Another sign of the power of the Mexican Mafia and Morgan was the year after, when they ordered their affiliate gangs on the streets to stop with the drive by shootings that had plagued East Los Angeles. In the next 6 months, not one drive by incident was reported, in an area that was notorious for its violence and gang related murders. In 1992, the movie American Me brought national fame to the prison gang. The Eme was not satisfied with how they had been portrayed though, and 3 people who had worked on the movie were killed because of it. Morgan himself filed a lawsuit against Universal Studios for basing one of the leading characters on him without Joe’s permission.

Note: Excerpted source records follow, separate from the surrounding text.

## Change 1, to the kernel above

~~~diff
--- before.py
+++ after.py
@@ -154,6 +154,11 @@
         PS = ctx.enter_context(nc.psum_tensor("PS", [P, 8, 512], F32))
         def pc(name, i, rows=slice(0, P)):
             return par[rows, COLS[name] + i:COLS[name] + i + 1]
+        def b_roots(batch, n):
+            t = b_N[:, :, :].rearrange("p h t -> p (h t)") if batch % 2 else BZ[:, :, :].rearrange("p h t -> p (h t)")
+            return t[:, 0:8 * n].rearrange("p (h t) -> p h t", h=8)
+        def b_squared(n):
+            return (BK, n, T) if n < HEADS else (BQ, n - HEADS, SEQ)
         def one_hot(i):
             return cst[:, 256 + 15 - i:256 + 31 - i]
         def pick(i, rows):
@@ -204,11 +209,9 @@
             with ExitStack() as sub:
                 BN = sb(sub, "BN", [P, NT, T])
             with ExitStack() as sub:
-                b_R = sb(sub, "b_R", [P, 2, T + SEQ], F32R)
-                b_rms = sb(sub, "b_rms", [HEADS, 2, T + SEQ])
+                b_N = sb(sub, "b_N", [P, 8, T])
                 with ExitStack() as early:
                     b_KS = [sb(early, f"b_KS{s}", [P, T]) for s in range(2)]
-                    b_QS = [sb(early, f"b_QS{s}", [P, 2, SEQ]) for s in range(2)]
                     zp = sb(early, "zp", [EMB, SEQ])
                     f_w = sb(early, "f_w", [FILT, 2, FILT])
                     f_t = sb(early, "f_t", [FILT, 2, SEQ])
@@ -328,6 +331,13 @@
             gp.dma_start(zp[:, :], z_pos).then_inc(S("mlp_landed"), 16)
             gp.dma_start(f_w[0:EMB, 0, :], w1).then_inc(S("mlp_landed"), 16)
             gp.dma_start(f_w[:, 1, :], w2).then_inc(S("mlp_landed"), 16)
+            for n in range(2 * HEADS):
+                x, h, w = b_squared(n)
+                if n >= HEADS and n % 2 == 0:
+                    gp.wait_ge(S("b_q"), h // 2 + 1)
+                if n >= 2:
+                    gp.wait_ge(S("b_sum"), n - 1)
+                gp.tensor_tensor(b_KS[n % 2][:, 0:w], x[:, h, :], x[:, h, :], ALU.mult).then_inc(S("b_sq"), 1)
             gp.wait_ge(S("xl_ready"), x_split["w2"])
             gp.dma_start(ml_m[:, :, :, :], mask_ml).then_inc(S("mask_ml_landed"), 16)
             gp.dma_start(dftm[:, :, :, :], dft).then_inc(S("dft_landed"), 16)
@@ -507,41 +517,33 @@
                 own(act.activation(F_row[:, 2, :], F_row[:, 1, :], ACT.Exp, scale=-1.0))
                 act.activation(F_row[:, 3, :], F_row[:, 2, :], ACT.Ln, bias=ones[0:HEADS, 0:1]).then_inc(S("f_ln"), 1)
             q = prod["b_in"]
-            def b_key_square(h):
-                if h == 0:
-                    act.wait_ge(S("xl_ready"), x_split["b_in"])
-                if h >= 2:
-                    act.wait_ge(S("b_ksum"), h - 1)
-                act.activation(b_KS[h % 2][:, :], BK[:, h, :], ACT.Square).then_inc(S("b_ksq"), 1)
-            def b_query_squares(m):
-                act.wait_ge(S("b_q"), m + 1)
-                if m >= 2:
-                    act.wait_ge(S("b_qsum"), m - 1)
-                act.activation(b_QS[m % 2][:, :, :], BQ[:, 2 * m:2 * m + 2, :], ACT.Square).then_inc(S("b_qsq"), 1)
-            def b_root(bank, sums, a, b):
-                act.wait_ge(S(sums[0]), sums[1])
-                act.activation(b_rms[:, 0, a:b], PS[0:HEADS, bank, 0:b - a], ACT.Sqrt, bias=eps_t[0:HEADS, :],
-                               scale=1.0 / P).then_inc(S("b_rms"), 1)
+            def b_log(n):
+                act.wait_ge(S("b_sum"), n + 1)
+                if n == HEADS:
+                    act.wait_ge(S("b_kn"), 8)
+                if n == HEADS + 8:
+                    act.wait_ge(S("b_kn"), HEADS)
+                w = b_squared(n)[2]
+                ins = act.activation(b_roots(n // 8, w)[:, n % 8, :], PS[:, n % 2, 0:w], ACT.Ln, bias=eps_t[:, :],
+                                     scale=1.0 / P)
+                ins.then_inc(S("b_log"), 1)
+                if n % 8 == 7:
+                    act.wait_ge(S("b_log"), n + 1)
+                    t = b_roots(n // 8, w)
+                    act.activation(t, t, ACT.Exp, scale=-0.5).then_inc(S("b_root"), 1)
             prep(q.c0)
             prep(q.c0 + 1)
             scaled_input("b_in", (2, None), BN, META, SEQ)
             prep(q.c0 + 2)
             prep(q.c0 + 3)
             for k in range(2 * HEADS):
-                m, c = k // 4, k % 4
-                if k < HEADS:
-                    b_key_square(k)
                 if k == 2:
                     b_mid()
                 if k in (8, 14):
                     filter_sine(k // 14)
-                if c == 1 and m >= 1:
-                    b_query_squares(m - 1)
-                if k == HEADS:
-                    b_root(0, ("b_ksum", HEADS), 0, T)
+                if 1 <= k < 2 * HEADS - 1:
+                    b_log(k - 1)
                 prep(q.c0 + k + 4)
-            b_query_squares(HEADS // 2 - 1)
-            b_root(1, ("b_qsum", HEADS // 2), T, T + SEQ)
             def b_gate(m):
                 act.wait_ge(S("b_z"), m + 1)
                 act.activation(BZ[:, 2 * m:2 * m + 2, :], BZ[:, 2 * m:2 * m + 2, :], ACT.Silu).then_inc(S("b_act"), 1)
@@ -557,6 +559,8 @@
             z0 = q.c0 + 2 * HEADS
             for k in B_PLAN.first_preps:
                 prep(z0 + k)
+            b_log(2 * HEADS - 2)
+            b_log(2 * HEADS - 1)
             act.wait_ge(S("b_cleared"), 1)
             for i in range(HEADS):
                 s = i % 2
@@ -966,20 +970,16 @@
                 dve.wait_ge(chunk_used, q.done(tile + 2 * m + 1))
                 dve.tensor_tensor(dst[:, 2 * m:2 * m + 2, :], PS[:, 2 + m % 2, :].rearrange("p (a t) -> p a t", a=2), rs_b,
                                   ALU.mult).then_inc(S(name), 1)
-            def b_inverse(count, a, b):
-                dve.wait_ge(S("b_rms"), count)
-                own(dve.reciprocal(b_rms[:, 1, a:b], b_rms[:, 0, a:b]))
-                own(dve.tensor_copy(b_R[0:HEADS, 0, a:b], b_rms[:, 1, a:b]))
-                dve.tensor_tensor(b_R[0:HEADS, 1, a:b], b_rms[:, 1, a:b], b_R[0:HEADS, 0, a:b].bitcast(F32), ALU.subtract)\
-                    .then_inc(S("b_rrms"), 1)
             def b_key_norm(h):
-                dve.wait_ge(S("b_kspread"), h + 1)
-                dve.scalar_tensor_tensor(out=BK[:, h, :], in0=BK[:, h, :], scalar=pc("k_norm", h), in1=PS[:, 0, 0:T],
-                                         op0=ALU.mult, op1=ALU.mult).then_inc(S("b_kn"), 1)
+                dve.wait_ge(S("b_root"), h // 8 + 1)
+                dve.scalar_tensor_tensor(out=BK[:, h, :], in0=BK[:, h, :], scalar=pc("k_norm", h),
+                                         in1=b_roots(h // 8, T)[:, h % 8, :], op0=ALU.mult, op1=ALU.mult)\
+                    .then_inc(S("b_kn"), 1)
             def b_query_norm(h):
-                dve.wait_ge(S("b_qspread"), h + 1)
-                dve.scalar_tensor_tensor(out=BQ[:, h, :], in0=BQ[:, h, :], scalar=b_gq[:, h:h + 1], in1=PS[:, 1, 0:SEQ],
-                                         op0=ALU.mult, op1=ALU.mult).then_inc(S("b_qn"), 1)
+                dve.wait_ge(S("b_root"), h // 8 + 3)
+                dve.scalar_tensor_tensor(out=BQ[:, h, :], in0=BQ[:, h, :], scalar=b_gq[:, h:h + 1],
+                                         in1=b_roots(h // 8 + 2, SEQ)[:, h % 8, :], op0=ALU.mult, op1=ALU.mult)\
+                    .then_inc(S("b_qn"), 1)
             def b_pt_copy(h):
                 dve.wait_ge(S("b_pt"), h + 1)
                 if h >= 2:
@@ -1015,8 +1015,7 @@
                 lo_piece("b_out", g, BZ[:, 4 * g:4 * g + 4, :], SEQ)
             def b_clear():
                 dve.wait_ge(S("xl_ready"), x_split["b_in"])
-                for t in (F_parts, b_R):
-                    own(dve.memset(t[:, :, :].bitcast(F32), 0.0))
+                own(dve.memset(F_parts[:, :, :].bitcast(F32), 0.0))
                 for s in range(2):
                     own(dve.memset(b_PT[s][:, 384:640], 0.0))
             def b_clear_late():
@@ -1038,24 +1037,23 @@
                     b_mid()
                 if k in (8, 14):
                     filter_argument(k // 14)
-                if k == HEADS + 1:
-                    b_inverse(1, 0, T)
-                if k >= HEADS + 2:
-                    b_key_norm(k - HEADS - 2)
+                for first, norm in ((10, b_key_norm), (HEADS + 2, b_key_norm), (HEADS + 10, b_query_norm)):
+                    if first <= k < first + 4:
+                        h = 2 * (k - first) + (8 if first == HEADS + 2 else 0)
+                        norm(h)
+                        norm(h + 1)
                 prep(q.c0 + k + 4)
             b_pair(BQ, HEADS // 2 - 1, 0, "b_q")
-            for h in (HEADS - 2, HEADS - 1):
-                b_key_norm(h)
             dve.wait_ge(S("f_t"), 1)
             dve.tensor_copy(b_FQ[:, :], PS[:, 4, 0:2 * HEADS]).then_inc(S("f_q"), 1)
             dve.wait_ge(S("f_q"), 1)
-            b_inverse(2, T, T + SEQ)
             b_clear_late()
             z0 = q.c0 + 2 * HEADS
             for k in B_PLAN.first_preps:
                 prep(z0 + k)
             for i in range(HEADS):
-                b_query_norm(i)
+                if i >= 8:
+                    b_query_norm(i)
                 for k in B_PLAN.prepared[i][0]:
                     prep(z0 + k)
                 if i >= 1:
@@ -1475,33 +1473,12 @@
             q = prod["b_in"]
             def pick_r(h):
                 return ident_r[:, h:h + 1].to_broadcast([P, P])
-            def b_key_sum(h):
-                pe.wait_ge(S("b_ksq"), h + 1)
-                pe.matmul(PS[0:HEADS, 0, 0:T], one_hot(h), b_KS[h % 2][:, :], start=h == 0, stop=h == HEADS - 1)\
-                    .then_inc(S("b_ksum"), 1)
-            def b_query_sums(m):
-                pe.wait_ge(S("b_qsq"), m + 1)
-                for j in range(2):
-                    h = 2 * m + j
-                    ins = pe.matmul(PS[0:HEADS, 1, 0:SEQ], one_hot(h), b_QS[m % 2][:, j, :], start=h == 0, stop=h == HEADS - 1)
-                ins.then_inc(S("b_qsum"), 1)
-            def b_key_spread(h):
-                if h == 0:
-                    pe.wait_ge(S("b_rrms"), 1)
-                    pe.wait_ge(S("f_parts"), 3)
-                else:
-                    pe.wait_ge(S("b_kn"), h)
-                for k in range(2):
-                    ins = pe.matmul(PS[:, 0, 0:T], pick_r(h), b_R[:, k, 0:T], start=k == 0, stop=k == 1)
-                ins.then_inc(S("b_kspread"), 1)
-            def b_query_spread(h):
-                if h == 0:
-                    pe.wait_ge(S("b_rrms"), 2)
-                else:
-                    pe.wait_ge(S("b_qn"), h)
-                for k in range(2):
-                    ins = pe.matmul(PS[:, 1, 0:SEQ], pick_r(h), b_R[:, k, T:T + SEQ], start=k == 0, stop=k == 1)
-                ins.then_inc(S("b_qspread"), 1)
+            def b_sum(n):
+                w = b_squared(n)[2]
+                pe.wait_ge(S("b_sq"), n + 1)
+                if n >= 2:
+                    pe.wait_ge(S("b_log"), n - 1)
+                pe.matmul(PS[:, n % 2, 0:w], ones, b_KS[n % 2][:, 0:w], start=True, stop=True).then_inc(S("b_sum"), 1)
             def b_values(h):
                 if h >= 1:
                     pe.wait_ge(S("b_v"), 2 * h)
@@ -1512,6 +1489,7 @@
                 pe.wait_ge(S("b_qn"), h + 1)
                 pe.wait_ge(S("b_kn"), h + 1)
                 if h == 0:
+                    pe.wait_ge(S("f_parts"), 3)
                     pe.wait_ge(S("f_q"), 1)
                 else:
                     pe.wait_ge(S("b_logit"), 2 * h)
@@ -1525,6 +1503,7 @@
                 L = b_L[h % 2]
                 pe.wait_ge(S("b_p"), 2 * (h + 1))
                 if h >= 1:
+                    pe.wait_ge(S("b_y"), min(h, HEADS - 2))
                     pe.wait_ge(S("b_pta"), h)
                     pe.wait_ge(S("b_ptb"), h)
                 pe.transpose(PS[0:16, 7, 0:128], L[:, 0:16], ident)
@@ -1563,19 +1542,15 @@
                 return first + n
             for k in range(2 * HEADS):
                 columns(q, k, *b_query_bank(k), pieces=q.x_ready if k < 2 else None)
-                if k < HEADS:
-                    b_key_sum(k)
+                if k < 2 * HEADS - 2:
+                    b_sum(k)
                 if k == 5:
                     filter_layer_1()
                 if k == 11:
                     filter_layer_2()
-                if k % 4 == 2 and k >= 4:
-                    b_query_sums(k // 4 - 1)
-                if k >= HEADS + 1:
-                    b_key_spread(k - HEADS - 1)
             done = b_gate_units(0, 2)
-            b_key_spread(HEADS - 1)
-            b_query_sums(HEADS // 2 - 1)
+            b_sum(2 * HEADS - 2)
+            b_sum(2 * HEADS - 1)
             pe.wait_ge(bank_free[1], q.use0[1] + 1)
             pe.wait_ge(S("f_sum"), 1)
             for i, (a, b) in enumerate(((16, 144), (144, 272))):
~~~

The next year though, Morgan was diagnosed with inoperable cancer and transferred to California State Prison in Corcoran where he died November 9, 1993 at the age of 64. Even to this day, and even though he had no hispanic blood in him, Joseph Morgan is a hero to many latino gangsters, and they regard “Papa Joe” just as much a Chicano as they themselves are. A more historically correct look on the history of the Mexican Mafia, than the American Me movie, is the book “The Black Hand” by Chris Blatchford from 2008.
Inside the Mexican Mafia
Today the Mexican Mafia has almost 400 full members, with several thousand affiliates and allies. They are among other things involved in murders, drug trafficking, extortion, illegal gambling and prostitution. The Eme demands a tax from every hispanic street gang in Southern California, in exchange for protection when their members go to prison. This caused a feud with the notorious Mara Salvatrucha (MS-13) gang, but even they now use the number 13, symbolizing the thirteenth letter in the alphabet in respect of the Eme! Their most famous allies in addition to MS-13 are the Aryan Brotherhood, Armenian Power and of course all the loosely connected hispanic gang members (mostly in California) called “Sureños”. Their main enemies are Nuestra Familia, Black Guerilla Mafia and “Arizona’s New Mexican Mafia”.